About this task
In the entries below, count the lines that hold the string "split" and state only that count.

Source records
%%
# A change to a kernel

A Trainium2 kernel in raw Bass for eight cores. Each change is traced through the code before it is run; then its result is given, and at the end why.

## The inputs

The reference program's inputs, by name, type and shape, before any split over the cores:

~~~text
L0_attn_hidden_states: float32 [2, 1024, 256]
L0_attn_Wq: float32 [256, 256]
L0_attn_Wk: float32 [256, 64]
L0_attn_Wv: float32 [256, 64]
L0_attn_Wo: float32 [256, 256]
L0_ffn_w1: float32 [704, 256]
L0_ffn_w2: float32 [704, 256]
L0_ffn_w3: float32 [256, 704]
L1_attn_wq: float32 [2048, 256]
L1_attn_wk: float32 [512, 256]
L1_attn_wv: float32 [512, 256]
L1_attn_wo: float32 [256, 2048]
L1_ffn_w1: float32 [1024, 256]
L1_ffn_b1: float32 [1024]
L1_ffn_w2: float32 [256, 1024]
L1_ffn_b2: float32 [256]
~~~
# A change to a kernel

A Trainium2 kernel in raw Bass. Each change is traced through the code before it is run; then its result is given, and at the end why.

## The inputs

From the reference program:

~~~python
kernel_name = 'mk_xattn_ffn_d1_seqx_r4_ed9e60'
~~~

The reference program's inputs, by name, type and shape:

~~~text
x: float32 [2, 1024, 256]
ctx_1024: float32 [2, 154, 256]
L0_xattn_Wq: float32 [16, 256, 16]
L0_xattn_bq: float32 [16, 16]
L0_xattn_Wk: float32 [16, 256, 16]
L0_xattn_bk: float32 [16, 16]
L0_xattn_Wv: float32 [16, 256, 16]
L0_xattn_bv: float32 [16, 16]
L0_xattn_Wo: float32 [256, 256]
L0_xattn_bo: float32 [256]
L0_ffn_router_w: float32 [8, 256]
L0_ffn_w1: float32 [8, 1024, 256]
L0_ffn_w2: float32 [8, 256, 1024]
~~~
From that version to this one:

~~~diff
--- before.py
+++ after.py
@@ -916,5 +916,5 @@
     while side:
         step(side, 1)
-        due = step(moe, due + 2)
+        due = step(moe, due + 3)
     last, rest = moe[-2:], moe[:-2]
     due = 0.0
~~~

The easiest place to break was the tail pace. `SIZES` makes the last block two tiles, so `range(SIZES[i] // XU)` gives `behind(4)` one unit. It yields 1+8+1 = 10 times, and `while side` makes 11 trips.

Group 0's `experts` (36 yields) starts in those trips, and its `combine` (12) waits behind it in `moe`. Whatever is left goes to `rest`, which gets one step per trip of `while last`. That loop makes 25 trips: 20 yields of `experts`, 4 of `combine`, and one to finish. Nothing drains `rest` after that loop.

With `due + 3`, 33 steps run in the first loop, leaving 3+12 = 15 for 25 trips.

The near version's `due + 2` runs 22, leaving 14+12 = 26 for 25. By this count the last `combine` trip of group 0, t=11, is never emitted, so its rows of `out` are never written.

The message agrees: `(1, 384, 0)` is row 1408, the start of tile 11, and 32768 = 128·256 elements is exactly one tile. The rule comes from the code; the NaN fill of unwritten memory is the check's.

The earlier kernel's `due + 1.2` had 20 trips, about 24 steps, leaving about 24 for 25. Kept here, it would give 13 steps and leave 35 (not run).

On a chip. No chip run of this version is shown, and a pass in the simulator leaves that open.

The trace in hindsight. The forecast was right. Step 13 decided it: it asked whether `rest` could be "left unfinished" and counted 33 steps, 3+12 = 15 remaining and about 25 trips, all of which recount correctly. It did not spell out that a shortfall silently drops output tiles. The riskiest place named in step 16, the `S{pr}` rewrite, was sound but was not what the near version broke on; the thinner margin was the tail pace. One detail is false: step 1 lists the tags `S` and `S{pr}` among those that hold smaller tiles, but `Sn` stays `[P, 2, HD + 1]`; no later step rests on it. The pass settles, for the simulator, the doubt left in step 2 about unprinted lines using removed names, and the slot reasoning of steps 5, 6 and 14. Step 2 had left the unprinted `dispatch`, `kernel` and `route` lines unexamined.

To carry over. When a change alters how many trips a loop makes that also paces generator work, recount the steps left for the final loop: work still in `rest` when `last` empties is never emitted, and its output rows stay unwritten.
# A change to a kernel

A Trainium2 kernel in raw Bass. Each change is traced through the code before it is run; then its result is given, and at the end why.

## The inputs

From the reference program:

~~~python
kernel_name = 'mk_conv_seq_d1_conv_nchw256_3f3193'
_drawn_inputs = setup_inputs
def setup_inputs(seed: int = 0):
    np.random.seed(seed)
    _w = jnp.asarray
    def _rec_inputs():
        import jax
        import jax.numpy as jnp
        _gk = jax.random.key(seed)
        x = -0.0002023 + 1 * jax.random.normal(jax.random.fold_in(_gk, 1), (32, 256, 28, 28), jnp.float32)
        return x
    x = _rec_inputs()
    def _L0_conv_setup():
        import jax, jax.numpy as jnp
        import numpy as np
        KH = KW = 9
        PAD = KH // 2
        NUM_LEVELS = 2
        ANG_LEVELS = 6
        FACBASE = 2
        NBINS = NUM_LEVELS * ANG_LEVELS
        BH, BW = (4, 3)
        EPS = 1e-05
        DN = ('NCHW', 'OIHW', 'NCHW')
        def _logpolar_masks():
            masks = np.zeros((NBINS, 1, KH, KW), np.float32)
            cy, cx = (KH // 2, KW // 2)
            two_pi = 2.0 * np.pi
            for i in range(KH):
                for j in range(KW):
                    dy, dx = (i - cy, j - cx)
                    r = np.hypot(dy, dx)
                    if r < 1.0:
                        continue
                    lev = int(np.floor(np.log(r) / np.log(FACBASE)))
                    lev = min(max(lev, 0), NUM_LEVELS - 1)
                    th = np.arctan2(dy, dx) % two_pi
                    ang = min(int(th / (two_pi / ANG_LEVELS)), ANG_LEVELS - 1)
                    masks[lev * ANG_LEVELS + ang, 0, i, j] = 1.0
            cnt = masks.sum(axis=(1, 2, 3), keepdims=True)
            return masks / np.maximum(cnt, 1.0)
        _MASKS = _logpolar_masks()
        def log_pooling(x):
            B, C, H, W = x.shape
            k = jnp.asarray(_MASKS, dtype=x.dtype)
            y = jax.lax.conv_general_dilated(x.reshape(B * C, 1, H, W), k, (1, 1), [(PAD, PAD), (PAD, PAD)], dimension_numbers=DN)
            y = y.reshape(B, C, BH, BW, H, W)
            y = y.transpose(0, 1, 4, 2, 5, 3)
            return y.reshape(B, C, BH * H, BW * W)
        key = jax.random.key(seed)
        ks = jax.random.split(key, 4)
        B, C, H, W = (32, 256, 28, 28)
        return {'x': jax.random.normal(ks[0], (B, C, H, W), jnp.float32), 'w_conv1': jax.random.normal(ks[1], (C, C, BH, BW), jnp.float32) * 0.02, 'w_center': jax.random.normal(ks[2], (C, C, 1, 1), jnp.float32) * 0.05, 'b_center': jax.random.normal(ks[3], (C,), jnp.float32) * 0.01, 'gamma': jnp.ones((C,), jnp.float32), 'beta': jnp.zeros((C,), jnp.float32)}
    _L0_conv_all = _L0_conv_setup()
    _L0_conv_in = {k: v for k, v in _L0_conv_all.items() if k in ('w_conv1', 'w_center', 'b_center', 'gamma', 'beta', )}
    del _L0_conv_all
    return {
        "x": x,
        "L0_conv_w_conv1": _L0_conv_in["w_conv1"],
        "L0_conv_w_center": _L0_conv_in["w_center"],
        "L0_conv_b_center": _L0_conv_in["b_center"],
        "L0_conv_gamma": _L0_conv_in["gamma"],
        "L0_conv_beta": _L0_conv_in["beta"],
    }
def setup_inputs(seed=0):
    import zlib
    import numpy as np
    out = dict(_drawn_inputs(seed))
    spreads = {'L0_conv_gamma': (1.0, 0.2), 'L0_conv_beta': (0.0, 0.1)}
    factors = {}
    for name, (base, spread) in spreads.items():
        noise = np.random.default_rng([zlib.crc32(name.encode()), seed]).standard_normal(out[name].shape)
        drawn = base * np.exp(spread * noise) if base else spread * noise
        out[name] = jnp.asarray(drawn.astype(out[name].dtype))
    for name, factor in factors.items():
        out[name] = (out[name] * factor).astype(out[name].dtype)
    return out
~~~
%%
Finished task
2